ACTIVITY
Please repeat exactly the lines below from the one containing "# ... lines 594 to 602 left out" down to the one containing "act.wait_ge(gen_base, v +", both included, and nothing else.

═════ ENTRIES PROVIDED ═════

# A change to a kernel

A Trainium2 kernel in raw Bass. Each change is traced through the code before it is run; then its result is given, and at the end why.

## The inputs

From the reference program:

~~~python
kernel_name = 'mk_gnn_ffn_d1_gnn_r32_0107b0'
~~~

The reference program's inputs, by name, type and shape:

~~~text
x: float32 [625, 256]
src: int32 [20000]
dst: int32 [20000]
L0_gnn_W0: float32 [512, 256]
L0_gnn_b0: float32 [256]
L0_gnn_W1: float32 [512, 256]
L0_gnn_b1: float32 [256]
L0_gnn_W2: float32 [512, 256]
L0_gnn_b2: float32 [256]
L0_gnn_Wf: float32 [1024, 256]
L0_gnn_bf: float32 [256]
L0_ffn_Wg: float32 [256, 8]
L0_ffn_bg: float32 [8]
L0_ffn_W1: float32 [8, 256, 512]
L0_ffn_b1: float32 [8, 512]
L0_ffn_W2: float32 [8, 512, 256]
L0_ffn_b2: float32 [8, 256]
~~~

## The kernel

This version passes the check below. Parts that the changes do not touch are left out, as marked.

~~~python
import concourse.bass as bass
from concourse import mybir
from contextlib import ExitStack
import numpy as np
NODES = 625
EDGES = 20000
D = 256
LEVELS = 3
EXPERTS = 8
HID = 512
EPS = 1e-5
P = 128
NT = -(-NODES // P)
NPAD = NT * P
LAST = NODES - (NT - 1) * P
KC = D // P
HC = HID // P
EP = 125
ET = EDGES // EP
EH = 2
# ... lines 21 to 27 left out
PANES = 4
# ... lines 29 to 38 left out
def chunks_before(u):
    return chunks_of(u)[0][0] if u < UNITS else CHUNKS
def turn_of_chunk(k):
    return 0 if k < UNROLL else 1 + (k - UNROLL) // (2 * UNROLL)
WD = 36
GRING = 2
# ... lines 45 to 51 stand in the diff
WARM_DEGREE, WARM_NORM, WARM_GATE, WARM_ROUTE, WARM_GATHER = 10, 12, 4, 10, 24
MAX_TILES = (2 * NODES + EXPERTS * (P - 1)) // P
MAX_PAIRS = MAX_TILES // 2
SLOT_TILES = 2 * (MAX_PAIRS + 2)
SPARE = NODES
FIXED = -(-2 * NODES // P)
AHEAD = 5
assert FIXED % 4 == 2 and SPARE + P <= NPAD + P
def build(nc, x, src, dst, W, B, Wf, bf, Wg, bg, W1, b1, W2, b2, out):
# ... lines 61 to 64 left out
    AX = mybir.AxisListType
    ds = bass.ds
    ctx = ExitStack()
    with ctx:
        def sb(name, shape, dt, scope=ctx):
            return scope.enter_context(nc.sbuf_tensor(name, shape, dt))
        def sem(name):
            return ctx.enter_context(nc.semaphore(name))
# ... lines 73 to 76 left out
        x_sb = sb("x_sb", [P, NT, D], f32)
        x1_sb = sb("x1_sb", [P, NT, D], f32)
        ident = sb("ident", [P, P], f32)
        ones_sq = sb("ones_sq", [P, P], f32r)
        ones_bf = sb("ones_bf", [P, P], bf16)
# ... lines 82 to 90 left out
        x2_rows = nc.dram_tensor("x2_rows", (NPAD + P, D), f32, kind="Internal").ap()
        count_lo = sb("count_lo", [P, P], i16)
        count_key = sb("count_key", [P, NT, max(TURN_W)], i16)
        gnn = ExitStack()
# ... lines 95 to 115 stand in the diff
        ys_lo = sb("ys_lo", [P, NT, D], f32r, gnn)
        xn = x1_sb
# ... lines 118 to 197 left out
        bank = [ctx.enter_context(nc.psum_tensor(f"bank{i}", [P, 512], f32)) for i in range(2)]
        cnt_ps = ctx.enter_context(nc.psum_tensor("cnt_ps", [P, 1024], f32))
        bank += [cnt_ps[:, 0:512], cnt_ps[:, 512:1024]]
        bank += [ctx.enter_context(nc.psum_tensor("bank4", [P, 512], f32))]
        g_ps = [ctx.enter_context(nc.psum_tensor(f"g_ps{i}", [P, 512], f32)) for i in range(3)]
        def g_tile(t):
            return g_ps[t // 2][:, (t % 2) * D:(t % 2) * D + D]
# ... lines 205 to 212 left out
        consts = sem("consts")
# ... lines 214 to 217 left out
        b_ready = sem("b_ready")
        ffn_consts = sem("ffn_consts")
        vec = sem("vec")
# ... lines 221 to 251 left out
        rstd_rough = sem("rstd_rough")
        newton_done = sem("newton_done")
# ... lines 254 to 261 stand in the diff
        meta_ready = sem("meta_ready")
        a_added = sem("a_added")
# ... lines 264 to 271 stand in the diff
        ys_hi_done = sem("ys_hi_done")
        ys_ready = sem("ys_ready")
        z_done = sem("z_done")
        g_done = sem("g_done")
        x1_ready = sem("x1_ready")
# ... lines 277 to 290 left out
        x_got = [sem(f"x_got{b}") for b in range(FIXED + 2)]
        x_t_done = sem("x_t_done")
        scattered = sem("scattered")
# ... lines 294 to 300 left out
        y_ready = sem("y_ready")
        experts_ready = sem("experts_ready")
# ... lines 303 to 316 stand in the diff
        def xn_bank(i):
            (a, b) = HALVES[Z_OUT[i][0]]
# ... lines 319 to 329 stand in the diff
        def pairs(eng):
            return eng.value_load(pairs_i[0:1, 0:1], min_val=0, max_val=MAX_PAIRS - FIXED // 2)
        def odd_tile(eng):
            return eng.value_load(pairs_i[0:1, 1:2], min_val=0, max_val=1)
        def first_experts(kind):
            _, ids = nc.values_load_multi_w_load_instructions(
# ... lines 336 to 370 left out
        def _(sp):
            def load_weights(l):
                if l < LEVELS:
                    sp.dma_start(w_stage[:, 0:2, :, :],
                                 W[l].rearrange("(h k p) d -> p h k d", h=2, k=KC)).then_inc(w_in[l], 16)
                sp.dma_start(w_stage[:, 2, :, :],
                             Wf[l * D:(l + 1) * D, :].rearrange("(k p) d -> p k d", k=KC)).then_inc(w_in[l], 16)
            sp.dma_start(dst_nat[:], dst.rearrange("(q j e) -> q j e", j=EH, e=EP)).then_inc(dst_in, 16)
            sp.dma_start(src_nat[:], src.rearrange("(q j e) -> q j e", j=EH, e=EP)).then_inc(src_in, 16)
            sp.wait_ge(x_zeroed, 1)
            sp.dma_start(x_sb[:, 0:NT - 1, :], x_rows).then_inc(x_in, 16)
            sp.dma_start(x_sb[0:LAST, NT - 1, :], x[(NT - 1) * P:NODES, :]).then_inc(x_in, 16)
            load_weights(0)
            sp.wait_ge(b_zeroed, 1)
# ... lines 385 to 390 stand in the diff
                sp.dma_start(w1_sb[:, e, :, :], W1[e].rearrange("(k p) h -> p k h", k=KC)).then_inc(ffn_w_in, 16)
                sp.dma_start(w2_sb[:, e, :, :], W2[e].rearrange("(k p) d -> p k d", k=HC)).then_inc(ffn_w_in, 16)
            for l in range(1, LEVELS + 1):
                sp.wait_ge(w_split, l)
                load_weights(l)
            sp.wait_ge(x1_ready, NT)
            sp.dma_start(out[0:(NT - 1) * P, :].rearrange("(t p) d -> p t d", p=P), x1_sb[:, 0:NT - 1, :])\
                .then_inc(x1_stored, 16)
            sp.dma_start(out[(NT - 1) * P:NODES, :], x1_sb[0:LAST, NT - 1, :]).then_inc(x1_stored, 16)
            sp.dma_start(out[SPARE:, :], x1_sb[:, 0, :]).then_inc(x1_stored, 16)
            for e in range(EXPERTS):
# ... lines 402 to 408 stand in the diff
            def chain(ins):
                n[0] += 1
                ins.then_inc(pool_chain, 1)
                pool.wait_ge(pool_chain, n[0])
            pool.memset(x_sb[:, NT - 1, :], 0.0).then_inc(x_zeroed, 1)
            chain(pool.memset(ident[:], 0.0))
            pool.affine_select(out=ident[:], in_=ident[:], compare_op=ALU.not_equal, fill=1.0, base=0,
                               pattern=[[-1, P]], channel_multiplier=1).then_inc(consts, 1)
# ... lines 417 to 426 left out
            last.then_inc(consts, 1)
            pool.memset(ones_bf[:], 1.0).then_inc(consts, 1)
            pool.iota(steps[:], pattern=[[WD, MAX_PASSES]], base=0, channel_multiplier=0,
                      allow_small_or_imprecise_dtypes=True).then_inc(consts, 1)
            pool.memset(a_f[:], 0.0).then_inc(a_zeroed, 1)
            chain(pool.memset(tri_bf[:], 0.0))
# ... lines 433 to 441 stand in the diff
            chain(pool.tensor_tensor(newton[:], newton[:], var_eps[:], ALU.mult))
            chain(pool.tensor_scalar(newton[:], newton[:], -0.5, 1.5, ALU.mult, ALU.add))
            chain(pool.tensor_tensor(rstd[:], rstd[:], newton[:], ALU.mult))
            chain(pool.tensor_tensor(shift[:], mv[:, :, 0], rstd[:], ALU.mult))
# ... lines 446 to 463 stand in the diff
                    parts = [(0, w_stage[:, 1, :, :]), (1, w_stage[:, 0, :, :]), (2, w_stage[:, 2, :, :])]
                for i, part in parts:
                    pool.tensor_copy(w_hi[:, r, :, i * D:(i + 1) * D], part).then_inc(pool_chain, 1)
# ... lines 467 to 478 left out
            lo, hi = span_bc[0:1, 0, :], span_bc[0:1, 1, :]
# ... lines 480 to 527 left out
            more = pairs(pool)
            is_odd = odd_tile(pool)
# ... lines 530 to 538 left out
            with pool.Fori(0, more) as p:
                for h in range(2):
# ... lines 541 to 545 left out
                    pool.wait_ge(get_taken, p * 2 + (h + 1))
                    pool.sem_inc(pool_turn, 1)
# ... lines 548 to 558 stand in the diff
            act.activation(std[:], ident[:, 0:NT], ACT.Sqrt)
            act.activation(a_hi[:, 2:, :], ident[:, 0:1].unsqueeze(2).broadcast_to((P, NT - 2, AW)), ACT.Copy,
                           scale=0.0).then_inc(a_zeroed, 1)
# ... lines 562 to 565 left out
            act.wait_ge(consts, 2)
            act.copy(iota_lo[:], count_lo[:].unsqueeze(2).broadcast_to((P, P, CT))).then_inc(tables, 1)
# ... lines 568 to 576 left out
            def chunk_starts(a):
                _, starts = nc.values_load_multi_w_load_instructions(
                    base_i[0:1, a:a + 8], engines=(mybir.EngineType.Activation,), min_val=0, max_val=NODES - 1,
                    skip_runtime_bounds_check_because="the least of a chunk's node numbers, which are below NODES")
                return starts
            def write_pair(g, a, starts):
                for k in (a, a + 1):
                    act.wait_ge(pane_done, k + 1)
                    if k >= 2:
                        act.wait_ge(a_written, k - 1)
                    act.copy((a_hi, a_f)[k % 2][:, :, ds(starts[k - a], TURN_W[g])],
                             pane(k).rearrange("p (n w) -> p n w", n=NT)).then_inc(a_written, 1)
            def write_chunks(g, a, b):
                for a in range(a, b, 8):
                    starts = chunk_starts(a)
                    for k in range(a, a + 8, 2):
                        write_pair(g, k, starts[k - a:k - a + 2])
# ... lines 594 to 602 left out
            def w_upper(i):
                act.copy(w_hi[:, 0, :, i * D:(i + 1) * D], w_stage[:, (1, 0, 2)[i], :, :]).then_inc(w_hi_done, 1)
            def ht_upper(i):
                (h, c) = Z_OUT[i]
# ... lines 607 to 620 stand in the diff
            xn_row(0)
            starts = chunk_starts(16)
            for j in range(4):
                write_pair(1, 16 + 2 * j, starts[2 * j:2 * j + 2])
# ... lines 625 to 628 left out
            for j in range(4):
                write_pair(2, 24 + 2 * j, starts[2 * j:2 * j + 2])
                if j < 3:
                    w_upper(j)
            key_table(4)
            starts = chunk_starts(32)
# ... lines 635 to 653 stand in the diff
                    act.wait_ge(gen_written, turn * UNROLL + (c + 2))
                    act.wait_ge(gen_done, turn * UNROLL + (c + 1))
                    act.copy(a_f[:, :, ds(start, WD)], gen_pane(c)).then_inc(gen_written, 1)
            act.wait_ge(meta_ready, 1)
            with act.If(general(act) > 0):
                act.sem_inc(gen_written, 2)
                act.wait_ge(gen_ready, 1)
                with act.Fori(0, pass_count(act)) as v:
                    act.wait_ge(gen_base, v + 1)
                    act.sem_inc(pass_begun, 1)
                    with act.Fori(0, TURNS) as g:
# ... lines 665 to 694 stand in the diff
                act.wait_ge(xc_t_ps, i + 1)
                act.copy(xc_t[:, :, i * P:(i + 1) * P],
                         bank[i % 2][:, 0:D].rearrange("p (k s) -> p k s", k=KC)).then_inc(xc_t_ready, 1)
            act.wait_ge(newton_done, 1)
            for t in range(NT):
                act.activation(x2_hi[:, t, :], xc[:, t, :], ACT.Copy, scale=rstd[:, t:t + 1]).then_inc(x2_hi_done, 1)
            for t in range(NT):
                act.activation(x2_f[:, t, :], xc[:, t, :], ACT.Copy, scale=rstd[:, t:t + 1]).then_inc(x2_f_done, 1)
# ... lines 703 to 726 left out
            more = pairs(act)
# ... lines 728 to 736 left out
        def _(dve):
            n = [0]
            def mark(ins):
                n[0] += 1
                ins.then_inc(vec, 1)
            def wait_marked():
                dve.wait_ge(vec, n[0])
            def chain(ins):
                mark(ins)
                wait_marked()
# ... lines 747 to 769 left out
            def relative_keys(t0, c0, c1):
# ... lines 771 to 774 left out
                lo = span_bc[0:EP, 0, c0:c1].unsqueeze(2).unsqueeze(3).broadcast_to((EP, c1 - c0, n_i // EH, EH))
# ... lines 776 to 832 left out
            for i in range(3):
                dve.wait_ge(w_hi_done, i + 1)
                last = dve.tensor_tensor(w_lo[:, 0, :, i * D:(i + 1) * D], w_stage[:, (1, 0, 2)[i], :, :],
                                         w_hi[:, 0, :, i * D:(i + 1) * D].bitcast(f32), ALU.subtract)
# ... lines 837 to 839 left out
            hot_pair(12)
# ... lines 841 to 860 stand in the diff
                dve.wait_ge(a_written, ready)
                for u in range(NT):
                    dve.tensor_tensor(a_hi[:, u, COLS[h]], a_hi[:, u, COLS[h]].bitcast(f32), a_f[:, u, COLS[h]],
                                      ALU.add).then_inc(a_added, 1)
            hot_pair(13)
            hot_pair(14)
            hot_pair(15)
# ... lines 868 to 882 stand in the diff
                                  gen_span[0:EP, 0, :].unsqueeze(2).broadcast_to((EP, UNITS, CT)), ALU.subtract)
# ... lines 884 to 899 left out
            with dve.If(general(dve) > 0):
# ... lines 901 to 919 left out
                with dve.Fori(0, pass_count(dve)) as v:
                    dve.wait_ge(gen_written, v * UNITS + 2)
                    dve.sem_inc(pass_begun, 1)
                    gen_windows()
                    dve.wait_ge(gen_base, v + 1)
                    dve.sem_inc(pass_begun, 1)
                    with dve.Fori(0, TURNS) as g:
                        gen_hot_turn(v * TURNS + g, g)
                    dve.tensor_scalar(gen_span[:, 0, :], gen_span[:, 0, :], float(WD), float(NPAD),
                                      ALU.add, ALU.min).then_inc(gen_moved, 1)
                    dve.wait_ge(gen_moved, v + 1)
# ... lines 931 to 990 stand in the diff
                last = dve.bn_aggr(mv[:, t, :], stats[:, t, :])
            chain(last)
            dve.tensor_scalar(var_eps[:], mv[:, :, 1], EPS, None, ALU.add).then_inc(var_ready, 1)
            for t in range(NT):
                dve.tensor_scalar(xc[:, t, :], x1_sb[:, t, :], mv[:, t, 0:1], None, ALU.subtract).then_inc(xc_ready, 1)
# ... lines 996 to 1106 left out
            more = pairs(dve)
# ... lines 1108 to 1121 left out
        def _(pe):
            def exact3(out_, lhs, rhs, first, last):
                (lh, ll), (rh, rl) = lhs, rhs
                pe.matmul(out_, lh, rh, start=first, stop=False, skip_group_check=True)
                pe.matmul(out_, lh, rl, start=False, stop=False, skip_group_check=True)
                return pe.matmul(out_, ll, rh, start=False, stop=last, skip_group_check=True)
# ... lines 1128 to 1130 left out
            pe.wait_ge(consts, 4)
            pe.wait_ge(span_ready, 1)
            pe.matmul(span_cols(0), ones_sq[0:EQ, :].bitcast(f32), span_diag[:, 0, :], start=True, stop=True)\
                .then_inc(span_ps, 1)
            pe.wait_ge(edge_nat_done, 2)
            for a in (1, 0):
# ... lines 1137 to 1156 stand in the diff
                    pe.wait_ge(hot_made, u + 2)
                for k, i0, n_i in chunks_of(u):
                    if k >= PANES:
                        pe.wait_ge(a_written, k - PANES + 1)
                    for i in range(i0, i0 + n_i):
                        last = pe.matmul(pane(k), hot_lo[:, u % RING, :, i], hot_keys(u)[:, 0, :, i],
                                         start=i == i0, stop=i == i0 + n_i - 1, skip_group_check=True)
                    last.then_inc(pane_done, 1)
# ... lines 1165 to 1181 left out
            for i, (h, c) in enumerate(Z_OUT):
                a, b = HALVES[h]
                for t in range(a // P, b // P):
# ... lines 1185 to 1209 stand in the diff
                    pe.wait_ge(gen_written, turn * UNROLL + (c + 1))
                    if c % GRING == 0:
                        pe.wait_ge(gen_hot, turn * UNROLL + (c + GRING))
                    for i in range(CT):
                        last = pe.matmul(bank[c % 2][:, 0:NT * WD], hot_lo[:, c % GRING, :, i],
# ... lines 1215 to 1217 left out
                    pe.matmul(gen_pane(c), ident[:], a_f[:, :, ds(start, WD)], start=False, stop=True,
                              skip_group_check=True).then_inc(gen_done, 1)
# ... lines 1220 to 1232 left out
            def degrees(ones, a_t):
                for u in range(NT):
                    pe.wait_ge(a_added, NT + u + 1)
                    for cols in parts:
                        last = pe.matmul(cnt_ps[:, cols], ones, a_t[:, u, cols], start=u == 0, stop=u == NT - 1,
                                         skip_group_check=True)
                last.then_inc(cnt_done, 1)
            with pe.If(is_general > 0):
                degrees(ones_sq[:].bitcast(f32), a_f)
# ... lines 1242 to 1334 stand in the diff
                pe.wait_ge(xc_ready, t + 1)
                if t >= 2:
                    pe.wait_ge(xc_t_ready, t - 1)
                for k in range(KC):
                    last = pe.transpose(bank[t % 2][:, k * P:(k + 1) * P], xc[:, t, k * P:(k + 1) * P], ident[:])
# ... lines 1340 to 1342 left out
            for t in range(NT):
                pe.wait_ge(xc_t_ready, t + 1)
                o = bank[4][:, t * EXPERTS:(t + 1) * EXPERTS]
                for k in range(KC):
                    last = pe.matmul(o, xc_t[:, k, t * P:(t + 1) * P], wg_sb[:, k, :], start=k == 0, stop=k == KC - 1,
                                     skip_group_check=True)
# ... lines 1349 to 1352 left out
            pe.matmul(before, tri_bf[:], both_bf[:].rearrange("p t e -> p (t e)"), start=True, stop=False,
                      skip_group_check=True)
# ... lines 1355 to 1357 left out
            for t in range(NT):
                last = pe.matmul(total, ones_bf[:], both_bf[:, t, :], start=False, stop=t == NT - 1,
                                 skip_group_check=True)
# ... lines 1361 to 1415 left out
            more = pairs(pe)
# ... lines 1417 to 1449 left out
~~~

═════

RESPONSE BOX
# ... lines 594 to 602 left out
            def w_upper(i):
                act.copy(w_hi[:, 0, :, i * D:(i + 1) * D], w_stage[:, (1, 0, 2)[i], :, :]).then_inc(w_hi_done, 1)
            def ht_upper(i):
                (h, c) = Z_OUT[i]
# ... lines 607 to 620 stand in the diff
            xn_row(0)
            starts = chunk_starts(16)
            for j in range(4):
                write_pair(1, 16 + 2 * j, starts[2 * j:2 * j + 2])
# ... lines 625 to 628 left out
            for j in range(4):
                write_pair(2, 24 + 2 * j, starts[2 * j:2 * j + 2])
                if j < 3:
                    w_upper(j)
            key_table(4)
            starts = chunk_starts(32)
# ... lines 635 to 653 stand in the diff
                    act.wait_ge(gen_written, turn * UNROLL + (c + 2))
                    act.wait_ge(gen_done, turn * UNROLL + (c + 1))
                    act.copy(a_f[:, :, ds(start, WD)], gen_pane(c)).then_inc(gen_written, 1)
            act.wait_ge(meta_ready, 1)
            with act.If(general(act) > 0):
                act.sem_inc(gen_written, 2)
                act.wait_ge(gen_ready, 1)
                with act.Fori(0, pass_count(act)) as v:
                    act.wait_ge(gen_base, v + 1)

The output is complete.